Through this PPP, we intend to improve the therapeutic education of patients and also strengthen the private practice-hospital link in the aim of increasing patients’ adherence to their immunosuppressive treatments by 70 to 80%.

Thanks to GRePH, this innovative PPP will be implemented in 10 French university hospitals. The stepped-wedge design was chosen in order to maintain the PPP once the study is completed. Indeed, thanks to this scheme, at the end of the inclusions, all the centres will still be in the intervention phase, an important criterion that can strengthen the participation of centres in the study. Moreover, a stepped-wedge design avoids group contamination: at a given time, within the service, all patients will participate either in the control phase or in the intervention phase.

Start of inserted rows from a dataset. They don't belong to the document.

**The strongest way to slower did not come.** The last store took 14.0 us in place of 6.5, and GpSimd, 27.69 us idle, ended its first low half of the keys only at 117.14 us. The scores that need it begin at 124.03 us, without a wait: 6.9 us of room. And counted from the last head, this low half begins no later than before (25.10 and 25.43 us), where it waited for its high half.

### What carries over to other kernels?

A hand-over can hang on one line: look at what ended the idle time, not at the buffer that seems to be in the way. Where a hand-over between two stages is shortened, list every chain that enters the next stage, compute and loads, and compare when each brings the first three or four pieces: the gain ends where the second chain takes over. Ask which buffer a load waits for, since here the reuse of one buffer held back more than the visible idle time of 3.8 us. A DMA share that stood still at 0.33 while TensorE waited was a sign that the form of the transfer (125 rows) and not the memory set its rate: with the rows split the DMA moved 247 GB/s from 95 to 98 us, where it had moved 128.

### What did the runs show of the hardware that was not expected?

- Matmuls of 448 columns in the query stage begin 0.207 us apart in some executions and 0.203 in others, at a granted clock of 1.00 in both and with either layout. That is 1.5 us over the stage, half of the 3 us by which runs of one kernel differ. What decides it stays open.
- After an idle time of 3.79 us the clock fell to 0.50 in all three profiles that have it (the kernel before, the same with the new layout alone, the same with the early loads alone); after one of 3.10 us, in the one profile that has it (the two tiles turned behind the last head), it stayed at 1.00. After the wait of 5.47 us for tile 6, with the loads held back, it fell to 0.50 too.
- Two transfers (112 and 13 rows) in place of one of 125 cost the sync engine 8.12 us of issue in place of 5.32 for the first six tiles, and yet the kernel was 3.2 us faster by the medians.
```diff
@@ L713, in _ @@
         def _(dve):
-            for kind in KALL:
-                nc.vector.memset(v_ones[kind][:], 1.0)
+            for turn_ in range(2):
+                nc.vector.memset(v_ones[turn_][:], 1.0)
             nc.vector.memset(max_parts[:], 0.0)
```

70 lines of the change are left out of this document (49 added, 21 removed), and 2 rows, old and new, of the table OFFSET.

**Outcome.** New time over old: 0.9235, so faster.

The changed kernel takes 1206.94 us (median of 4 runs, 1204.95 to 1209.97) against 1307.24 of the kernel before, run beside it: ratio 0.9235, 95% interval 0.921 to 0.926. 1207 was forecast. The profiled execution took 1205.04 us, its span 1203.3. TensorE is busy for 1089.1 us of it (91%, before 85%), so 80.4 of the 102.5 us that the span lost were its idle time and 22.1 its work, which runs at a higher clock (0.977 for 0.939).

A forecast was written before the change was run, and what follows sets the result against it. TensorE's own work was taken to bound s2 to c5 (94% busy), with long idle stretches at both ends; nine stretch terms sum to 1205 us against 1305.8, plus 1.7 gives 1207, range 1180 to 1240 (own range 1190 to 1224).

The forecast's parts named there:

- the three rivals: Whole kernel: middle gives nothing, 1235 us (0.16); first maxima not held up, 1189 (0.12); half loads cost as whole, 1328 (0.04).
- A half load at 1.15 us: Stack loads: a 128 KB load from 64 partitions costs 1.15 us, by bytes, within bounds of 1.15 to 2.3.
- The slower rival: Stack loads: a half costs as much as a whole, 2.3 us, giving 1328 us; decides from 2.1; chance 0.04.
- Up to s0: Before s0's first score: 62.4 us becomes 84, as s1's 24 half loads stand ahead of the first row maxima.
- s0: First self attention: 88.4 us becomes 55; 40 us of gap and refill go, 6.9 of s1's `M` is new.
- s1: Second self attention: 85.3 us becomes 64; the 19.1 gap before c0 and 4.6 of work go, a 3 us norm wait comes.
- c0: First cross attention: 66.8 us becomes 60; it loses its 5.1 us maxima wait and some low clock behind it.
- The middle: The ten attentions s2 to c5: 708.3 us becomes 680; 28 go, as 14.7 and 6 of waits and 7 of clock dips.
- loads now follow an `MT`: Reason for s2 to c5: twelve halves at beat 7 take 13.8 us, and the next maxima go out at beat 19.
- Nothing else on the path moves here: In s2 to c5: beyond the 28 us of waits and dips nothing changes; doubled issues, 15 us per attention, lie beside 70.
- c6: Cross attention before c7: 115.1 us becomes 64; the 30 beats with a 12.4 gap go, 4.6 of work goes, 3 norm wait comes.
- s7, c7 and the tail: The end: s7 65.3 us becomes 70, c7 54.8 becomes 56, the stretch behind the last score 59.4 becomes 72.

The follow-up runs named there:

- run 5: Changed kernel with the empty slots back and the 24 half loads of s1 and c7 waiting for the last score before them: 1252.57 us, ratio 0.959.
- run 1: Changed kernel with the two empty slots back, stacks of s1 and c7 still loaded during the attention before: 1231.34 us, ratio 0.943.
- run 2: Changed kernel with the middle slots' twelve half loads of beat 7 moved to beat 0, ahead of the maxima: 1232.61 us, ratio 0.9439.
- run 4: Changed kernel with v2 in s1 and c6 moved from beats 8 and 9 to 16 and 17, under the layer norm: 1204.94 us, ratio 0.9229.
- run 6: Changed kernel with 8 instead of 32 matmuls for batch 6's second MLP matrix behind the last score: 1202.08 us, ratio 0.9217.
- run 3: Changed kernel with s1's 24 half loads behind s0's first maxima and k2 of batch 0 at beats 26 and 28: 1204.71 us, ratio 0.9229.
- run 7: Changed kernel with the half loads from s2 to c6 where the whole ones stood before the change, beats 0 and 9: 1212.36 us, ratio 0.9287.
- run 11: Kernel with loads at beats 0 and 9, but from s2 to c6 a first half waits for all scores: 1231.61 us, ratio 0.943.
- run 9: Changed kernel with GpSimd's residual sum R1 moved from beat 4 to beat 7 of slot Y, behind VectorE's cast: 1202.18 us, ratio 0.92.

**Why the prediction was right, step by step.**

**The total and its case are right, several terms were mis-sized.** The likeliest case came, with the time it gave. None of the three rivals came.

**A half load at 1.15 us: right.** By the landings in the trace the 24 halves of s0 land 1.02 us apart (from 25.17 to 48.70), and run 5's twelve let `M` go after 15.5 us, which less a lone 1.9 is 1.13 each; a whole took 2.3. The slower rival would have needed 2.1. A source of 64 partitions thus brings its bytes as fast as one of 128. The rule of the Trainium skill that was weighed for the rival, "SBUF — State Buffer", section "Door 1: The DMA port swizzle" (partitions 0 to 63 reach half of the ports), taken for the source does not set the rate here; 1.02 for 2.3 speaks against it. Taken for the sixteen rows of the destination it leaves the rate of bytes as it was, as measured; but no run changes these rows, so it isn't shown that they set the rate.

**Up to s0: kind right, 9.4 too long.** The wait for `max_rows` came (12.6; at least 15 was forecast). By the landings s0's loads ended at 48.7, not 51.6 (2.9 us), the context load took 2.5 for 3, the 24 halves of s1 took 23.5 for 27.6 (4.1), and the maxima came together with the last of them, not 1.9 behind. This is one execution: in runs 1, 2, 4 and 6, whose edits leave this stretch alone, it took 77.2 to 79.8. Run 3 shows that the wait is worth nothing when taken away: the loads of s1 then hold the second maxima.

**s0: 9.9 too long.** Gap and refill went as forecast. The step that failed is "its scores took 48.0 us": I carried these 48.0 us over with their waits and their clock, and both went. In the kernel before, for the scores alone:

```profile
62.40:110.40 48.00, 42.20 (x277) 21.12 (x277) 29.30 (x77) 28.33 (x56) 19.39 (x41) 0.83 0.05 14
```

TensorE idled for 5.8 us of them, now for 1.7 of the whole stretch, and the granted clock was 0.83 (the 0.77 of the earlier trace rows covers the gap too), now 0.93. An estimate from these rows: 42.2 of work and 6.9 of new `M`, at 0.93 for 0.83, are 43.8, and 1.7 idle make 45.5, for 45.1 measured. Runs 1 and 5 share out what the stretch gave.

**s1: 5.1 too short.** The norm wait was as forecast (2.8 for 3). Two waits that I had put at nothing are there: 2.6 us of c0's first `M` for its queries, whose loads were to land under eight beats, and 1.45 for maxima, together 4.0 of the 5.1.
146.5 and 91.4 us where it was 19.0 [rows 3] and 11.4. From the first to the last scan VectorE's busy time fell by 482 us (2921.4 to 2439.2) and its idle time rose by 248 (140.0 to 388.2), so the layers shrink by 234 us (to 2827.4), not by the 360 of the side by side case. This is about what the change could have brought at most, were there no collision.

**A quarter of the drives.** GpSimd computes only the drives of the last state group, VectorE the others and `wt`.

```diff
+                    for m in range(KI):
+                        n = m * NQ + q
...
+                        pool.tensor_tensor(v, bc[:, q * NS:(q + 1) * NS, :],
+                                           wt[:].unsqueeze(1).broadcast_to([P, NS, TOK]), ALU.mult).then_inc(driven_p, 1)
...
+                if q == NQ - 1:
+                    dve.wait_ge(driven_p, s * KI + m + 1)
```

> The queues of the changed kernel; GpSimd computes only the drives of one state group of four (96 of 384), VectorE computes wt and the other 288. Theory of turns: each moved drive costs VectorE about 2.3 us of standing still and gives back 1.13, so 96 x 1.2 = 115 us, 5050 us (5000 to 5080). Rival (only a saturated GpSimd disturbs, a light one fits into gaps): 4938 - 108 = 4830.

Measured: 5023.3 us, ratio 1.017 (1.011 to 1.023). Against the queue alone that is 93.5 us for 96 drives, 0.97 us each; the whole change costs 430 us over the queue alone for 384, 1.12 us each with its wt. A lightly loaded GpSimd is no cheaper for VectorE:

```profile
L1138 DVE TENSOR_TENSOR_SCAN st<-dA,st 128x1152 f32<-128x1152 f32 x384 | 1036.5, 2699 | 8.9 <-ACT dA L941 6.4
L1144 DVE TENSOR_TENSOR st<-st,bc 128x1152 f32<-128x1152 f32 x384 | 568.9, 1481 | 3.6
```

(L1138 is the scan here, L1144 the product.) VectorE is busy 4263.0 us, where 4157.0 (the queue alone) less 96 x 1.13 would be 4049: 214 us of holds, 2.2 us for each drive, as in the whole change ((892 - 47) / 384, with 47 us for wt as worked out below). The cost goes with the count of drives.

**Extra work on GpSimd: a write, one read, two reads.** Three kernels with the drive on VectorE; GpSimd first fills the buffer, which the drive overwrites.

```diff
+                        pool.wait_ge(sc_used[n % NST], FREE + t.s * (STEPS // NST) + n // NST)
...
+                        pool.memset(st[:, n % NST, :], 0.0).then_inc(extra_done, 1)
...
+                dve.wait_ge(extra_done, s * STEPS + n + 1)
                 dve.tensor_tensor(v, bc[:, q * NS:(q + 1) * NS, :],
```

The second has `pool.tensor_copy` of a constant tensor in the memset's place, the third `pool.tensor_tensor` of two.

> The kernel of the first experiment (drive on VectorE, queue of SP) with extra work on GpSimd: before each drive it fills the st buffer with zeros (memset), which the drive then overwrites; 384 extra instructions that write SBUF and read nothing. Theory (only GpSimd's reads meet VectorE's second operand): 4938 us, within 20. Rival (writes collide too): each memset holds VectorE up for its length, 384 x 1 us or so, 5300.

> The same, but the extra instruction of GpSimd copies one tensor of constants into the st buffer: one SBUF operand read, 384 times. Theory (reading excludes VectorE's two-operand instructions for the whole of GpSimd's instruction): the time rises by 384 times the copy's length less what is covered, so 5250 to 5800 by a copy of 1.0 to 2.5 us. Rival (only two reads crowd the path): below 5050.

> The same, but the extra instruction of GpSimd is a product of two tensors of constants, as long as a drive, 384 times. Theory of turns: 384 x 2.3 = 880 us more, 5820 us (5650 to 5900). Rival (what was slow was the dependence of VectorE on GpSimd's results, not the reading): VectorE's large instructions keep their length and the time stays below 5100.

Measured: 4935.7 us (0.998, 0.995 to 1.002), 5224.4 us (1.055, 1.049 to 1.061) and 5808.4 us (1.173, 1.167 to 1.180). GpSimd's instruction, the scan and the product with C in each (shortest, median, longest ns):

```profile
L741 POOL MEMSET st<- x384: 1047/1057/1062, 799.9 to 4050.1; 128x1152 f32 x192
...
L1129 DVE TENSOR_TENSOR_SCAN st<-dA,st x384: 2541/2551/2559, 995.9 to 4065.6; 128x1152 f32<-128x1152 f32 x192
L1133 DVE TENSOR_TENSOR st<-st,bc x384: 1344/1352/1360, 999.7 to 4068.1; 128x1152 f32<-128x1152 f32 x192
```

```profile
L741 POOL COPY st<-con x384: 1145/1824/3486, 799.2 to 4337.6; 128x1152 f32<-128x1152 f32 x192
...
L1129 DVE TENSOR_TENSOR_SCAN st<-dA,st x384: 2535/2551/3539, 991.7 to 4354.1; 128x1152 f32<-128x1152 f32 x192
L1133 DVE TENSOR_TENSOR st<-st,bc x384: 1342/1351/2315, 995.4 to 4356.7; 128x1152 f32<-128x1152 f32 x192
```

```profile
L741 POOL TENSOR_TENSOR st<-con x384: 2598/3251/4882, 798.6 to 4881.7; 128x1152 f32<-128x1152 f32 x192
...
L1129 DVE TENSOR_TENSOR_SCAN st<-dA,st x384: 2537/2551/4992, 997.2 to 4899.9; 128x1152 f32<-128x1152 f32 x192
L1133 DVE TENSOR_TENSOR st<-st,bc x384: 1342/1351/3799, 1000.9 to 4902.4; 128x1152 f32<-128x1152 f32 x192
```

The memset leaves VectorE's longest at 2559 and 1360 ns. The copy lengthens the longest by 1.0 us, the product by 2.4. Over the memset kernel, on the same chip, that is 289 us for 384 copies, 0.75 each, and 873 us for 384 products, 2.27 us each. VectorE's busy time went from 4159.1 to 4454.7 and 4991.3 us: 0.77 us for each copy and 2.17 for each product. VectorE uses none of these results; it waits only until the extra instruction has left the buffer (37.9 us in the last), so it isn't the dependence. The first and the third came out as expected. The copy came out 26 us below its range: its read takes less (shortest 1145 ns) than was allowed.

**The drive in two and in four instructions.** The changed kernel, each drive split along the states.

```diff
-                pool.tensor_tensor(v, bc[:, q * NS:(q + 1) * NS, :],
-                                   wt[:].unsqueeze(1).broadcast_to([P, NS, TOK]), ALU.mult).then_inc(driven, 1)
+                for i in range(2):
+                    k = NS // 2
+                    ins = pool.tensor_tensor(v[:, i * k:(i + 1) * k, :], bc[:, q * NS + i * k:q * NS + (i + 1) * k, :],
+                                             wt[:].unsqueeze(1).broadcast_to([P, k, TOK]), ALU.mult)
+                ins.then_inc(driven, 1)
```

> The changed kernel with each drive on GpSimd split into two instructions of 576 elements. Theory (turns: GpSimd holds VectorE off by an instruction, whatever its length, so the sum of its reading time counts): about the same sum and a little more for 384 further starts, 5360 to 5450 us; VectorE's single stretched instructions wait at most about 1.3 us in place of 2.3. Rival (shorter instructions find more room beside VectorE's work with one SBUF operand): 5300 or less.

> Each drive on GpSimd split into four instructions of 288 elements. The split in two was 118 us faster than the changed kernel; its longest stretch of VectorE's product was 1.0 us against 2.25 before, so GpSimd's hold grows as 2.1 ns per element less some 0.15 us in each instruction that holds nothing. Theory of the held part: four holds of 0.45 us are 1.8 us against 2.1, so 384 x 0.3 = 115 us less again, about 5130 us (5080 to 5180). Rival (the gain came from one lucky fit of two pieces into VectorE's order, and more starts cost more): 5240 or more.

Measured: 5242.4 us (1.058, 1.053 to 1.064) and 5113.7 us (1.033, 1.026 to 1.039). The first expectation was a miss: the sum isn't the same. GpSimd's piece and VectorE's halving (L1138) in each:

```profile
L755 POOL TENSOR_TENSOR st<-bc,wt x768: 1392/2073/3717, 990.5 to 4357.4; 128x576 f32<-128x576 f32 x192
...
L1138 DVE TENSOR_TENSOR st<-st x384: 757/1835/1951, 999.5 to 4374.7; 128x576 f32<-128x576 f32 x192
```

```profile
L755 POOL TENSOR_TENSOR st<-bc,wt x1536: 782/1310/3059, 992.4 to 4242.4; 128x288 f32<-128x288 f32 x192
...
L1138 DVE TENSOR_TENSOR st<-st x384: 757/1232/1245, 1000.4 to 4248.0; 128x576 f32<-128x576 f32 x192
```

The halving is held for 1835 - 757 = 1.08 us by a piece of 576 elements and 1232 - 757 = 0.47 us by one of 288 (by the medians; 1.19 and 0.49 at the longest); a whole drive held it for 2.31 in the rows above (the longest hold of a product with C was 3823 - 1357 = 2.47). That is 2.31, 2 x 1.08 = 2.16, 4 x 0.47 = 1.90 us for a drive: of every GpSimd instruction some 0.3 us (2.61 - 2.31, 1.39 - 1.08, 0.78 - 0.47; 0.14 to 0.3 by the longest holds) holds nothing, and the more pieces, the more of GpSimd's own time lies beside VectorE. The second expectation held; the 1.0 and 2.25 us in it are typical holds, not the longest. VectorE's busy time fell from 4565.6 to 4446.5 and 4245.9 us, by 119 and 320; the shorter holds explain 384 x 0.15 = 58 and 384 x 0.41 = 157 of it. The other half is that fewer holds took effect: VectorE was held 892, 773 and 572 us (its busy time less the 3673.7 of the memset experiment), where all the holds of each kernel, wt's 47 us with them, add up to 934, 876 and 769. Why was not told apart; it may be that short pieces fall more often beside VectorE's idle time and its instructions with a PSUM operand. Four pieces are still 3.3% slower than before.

Finally, a medico-economic study will evaluate the efficiency of PPP. GRePH will be the first study to evaluate the benefits of implementing PPP in transplant patients. If its effectiveness is demonstrated, this process could be generalized to all transplant patients. It could even be applied to other pathologies. Last but not least, through GRePH, close links between hospital and community professionals will be established, which could reduce rehospitalization in the long term.

Trial status

All centres started the study in the control phase on 7 October 2020. The first centre has entered the intervention phase on 11 January 2021. Since then, 5 other centres have joined it. Another centre is in the transition phase and carrying out its 2-day training via the sponsor. At this time, 526 patients have been included. Protocol version 2.3 (8 July 2020). The theoretical end date for inclusion is 28 August 2022.